_REQUIRED WORK_.
In the entries below, identify every line with the string "forward" and copy it.

Records contained in a dataset
+===+
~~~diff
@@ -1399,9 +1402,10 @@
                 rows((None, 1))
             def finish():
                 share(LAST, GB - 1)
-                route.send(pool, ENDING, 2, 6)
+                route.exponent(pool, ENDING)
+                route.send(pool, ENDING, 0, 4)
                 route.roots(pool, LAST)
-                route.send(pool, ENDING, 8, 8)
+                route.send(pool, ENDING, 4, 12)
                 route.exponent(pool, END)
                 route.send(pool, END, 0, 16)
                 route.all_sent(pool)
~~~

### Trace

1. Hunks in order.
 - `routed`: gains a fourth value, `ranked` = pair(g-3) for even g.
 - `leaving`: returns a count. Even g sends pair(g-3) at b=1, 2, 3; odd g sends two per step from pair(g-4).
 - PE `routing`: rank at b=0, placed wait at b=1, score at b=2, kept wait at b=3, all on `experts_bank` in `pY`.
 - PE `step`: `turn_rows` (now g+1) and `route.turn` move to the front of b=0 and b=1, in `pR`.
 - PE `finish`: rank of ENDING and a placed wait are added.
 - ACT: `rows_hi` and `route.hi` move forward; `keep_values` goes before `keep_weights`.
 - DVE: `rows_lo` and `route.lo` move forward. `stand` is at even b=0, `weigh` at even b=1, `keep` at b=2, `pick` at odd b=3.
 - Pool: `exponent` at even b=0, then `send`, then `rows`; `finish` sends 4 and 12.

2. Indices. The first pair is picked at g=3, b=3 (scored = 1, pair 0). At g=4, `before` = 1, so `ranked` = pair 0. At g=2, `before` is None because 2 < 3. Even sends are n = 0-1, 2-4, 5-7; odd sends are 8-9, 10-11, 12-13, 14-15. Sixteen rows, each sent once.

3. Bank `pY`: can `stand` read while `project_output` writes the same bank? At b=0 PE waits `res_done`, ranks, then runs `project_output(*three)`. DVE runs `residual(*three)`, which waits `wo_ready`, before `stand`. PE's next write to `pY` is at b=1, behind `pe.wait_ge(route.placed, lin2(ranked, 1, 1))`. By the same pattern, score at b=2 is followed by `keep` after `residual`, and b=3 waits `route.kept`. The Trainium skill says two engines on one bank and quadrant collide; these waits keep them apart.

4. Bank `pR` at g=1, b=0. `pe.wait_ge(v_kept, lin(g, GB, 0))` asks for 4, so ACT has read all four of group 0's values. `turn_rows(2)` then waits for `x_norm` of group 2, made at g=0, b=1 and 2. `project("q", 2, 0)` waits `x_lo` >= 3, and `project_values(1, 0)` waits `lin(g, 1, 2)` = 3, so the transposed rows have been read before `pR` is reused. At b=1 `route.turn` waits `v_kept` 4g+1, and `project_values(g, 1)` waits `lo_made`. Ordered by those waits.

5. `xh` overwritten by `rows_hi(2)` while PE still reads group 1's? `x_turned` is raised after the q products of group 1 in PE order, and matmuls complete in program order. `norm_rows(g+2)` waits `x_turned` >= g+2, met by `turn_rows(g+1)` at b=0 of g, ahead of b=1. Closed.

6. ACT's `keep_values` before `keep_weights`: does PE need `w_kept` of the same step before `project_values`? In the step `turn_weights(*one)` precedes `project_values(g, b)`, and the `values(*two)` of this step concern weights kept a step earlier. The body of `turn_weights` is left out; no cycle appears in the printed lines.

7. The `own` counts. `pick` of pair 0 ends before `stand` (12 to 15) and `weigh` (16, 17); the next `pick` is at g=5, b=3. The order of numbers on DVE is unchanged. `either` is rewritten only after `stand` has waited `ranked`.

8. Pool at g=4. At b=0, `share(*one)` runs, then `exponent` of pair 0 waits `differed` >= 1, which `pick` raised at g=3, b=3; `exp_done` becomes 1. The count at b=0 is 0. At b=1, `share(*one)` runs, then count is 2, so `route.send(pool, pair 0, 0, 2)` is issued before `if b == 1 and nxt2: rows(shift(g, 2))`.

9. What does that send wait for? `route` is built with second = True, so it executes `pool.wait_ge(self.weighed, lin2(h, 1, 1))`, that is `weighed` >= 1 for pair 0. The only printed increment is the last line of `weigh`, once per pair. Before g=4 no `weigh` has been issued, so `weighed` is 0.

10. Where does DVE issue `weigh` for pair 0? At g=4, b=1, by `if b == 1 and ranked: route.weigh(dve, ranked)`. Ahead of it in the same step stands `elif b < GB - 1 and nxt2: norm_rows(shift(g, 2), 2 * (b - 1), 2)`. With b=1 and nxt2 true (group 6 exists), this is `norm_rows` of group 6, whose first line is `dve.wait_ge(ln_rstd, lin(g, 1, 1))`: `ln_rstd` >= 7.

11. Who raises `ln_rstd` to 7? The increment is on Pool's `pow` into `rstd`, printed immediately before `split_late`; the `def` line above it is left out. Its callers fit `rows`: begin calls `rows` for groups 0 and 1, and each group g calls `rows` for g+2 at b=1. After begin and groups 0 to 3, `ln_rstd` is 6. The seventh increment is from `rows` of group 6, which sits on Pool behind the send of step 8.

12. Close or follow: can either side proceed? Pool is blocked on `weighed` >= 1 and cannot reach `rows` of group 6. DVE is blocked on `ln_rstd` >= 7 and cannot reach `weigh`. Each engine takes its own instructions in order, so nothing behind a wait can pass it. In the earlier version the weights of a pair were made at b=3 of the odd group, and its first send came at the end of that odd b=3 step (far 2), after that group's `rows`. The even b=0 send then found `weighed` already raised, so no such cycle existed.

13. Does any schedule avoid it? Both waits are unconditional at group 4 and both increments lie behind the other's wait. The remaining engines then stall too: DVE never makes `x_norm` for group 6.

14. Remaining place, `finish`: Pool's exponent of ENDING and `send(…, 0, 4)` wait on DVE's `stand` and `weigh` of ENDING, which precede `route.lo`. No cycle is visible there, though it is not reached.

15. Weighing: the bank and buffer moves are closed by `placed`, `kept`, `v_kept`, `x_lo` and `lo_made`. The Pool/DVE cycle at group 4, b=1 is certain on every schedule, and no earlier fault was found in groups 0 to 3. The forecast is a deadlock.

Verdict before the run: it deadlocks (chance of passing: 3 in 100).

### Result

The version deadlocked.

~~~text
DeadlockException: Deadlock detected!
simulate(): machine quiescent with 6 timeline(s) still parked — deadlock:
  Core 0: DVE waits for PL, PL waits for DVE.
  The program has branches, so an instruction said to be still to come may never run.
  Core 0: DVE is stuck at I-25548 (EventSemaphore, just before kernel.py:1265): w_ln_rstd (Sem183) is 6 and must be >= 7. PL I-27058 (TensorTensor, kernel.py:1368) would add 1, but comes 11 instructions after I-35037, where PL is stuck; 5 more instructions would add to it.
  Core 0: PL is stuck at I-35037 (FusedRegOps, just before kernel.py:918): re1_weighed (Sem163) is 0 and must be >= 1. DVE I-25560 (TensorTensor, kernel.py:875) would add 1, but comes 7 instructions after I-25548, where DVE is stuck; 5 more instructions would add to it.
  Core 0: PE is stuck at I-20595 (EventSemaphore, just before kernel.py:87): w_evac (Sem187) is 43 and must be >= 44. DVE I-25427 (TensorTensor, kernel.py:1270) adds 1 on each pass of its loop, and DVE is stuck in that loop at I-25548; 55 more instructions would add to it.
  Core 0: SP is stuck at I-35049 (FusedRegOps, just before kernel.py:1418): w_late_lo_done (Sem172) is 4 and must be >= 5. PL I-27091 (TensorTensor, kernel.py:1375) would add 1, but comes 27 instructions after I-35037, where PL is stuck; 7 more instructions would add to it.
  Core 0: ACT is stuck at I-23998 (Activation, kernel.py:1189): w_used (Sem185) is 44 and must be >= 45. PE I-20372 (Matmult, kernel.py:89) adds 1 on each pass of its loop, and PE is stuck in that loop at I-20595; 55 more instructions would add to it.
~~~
+===+
_ANSWER TO THE EXERCISE_.
 - ACT: `rows_hi` and `route.hi` move forward; `keep_values` goes before `keep_weights`.
 - DVE: `rows_lo` and `route.lo` move forward. `stand` is at even b=0, `weigh` at even b=1, `keep` at b=2, `pick` at odd b=3.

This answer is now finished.